Dosing Considerations

THC Dosage Considerations

  • THC micro dose:  0.1 mg to 0.4 mg
  • THC low dose:  0.5 mg to 5 mg
  • THC medium dose:  6 mg to 20 mg
  • THC high dose:  21 mg to 50+ mg

CBD Dosage Considerations

  • CBD low dose:  0.4 mg to 19 mg
  • CBD medium dose: 20 mg to 99 mg
  • CBD high dose:  100 mg to 800+ mg (upper limits tested ~1,500mg)

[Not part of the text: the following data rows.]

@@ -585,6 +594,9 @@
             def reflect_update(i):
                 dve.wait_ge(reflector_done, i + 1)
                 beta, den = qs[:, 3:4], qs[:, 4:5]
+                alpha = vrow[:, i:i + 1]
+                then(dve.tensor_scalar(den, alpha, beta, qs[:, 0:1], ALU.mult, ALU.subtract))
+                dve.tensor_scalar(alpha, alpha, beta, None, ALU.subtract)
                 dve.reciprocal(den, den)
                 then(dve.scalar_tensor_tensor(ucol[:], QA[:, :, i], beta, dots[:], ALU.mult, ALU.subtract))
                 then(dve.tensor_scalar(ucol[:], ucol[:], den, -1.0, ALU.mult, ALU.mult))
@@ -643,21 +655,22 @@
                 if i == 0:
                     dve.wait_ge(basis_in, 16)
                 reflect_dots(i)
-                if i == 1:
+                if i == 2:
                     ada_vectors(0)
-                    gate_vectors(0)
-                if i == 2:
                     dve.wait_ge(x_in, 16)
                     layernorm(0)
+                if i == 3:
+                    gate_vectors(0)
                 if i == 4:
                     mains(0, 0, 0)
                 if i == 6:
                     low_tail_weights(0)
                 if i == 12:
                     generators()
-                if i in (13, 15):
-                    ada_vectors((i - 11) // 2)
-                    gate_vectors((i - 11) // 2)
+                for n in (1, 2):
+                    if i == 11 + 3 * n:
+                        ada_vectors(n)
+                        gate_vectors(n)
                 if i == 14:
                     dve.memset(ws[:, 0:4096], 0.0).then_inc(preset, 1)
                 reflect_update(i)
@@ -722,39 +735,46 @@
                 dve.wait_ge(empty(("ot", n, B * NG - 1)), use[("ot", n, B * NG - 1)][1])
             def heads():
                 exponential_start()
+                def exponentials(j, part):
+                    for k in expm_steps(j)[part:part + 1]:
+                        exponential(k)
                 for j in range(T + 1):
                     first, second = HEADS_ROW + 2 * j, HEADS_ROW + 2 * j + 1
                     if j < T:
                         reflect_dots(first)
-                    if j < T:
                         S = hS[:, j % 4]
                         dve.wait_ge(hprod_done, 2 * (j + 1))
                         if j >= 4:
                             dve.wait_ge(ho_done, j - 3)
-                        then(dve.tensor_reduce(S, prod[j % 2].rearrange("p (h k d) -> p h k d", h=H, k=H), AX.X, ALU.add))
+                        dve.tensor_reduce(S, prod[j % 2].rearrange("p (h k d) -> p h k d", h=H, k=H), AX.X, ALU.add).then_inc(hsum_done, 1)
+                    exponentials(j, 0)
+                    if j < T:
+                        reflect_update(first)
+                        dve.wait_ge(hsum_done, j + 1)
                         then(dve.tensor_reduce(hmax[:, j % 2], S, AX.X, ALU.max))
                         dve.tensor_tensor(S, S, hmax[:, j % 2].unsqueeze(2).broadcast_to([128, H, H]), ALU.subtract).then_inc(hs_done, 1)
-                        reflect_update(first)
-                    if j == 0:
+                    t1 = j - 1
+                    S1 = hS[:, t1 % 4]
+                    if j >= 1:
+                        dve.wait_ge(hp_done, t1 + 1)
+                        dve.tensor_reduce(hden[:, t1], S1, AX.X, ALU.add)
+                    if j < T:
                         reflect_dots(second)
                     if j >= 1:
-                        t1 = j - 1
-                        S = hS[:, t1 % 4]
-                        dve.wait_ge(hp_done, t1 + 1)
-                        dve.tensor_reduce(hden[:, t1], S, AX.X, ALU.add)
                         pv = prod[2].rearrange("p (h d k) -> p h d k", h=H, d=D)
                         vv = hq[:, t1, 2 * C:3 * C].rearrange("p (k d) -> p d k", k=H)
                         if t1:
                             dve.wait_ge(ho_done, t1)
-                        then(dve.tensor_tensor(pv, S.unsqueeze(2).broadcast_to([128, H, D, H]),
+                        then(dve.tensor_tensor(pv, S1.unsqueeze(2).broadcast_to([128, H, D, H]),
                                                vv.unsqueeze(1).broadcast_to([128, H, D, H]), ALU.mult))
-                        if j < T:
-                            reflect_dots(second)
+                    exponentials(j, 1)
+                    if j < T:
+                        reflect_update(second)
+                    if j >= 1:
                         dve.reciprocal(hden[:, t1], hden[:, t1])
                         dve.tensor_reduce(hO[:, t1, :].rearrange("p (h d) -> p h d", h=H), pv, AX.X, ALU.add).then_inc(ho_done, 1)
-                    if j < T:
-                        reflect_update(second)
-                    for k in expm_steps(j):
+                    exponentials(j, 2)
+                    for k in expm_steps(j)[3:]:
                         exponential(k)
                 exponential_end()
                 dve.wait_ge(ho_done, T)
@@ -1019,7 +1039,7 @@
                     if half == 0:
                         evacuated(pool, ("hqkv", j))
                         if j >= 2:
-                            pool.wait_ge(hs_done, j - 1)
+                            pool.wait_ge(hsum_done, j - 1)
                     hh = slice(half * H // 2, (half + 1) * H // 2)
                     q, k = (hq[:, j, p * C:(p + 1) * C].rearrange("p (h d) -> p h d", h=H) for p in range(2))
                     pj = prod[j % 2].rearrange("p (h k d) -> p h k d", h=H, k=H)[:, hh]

Disclaimers: Information on this site is provided for informational purposes only and is not meant to substitute for the advice provided by your own physician or other medical professional. You should not use the information contained herein for diagnosing a health problem or disease. If using a product, you should read carefully all product packaging. If you have or suspect that you have a medical problem, promptly contact your health care provider.

Information on this site is based on scientific studies (human, animal, or in vitro), clinical experience, or traditional usage as cited in each article. The results reported may not necessarily occur in all individuals. For many of the conditions discussed, treatment with prescription or over-the-counter medication is also available. Consult your physician, nutritionally oriented health care practitioner, and/or pharmacist for any health problem and before using any supplements or before making any changes in prescribed medications.